After another long dry spell, NBA basketball is back and what a way to tip the new season off with two marquee games opening the new campaign.
Golden State Warriors game against Oklahoma City Thunder lacked the usual drama that surrounds the matchup since Kevin Durant’s move from Thunder to Golden State.
Durant’s old running mate, the center of attention and close buddy Russell Westbrook missed the game while recovering from surgery to a knee injury, sucked the drama out of the game due to the deep fracture in the pair’s relationship. And there is also the matter of Warriors players getting their Championship rings that dropped from the sky at Oracle Arena.
On the other side of the US, the opening game of the new season was played out between Boston Celtics and Philadelphia Sixers prior to Warriors appearance. Looking at player movement in the offseason majorly LeBron James departure from the conference to Los Angeles Lakers, Boston-Sixers fixture features two thirds of contenders in the conference.
The other third is Toronto Raptors who boosted its chances of making the NBA Finals despite losing multiple All Star DeMar DeRozan. That is down to Manager Masai Ujiri’s brave move to flip DeRozan and Jakob Poeltl for Kawhi Leonard and Danny Green who have a championship winning pedigree to their name.
The latter pair has shown up in dicey games in the postseason in prior years and solves the team’s biggest need DeRozan couldn’t provide.
LeBron’s exit leaves a gaping hole in the conference and further weakens the league’s all ready weak conference turning more eyes to the Western Conference. Boston run away with a comfortable 105-87 win over Philadelphia in a game the Sixers struggled with its shot. The team’s best options had poor shooting displays with Robert Covington converting two of seven attempts from three point range as Dario Saric missed all four attempts. JJ Redick missed six of eight attempts from the same distance en route to a 16 point production in the game.
Quizzed after the game about a growing rivalry between the teams, Sixers Center Joel Embiid disagreed completely with the thought. Talk of a rivalry stems from a heated semifinal playoffs series last season Boston won before falling to Cleveland Cavaliers in Game 7 of the conference finals. But should there be a rivalry? Yes.

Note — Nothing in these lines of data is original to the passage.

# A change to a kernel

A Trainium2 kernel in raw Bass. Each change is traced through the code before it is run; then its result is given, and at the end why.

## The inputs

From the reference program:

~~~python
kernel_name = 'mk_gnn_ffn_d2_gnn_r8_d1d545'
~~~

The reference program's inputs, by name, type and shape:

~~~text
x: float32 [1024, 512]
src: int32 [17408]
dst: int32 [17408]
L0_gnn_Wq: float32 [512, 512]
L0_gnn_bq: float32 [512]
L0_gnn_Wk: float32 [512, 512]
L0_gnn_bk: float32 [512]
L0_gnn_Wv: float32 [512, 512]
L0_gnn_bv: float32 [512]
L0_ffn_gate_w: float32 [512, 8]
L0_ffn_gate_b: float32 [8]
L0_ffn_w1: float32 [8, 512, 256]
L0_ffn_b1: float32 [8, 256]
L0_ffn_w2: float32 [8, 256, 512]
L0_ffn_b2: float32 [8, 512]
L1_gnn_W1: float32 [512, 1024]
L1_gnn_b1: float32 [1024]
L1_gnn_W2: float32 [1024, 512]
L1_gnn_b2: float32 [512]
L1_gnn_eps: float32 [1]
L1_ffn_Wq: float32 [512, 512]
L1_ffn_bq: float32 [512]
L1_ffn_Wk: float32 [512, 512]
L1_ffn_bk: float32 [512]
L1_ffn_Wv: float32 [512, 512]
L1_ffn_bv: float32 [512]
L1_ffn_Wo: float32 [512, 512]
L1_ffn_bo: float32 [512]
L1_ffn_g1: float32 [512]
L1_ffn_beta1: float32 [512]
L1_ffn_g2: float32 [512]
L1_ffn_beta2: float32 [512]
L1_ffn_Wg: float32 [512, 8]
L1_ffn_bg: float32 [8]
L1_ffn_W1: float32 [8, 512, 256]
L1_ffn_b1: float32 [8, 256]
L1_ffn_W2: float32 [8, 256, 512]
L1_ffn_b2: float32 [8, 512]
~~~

For starters, the ingredients are there to make a rivalry very plausible especially when there is history of rivalry between the two.
Wilt Chamberlain and Bill Russell headlined Sixers and Boston’s great run in the NBA’s early years forging the foundation of what led to Larry Bird and Julius “Dr. J” Irving’s run while headlining the franchises in the mid 1980’s. Chamberlain was a scoring machine who opened the league up with his size and dominant numbers while Russell stopped everyone and everything on defense while doing so as a consummate teammate.
After a fallow period of playoff-less runs and extensive rebuilds, both teams are on a path to great levels the Warriors and Houston Rockets are on and Cleveland Cavaliers, San Antonio Spurs and Miami Heat were on around the same time which has a grand potential for both teams to peak around the same time. As great as Michael Jordan’s Chicago Bulls rivalry with Isiah Thomas’ Detroit Pistons, it didn’t last beyond four seasons due to the gap in timelines.
Despite having Hall of Fame players beside them, Chamberlain, Dr. J, Bird and Russell were the main acts in the duo’s battle for supremacy. However, in the modern NBA world where star players join forces rather than stand to take the league down on their own, both teams have multiple star attractions for a long sustained rivalry. Kyrie Irving and Gordon Hayward joined Al Horford in Boston who has been supplanted by draft pick Jayson Tatum.
Philadelphia joined forces through the draft pairing Embiid, Ben Simmons and Markelle Fultz. Irving, Tatum, Embiid and Simmons form a strong core of the league’s next generation of premier talent in the post LeBron era. And what better way to sell the conference than have the stars play in rival games on the biggest stages?
Beyond the historic games and star names, Boston and Philadelphia engaged in a not so common deal in 2017 when that year’s Draft rolled out. Wielding the first pick, Boston moved down to third for future picks and the chance to draft Tatum with Philadelphia moving to number one to pick Fultz. The infamous move has placed the two sophomores under the radar meaning their activities will forever be intertwined keeping the rivalry alive long before they play out on the court. Celtics-Sixers rivalry has everything to thrive and needs to happen soon.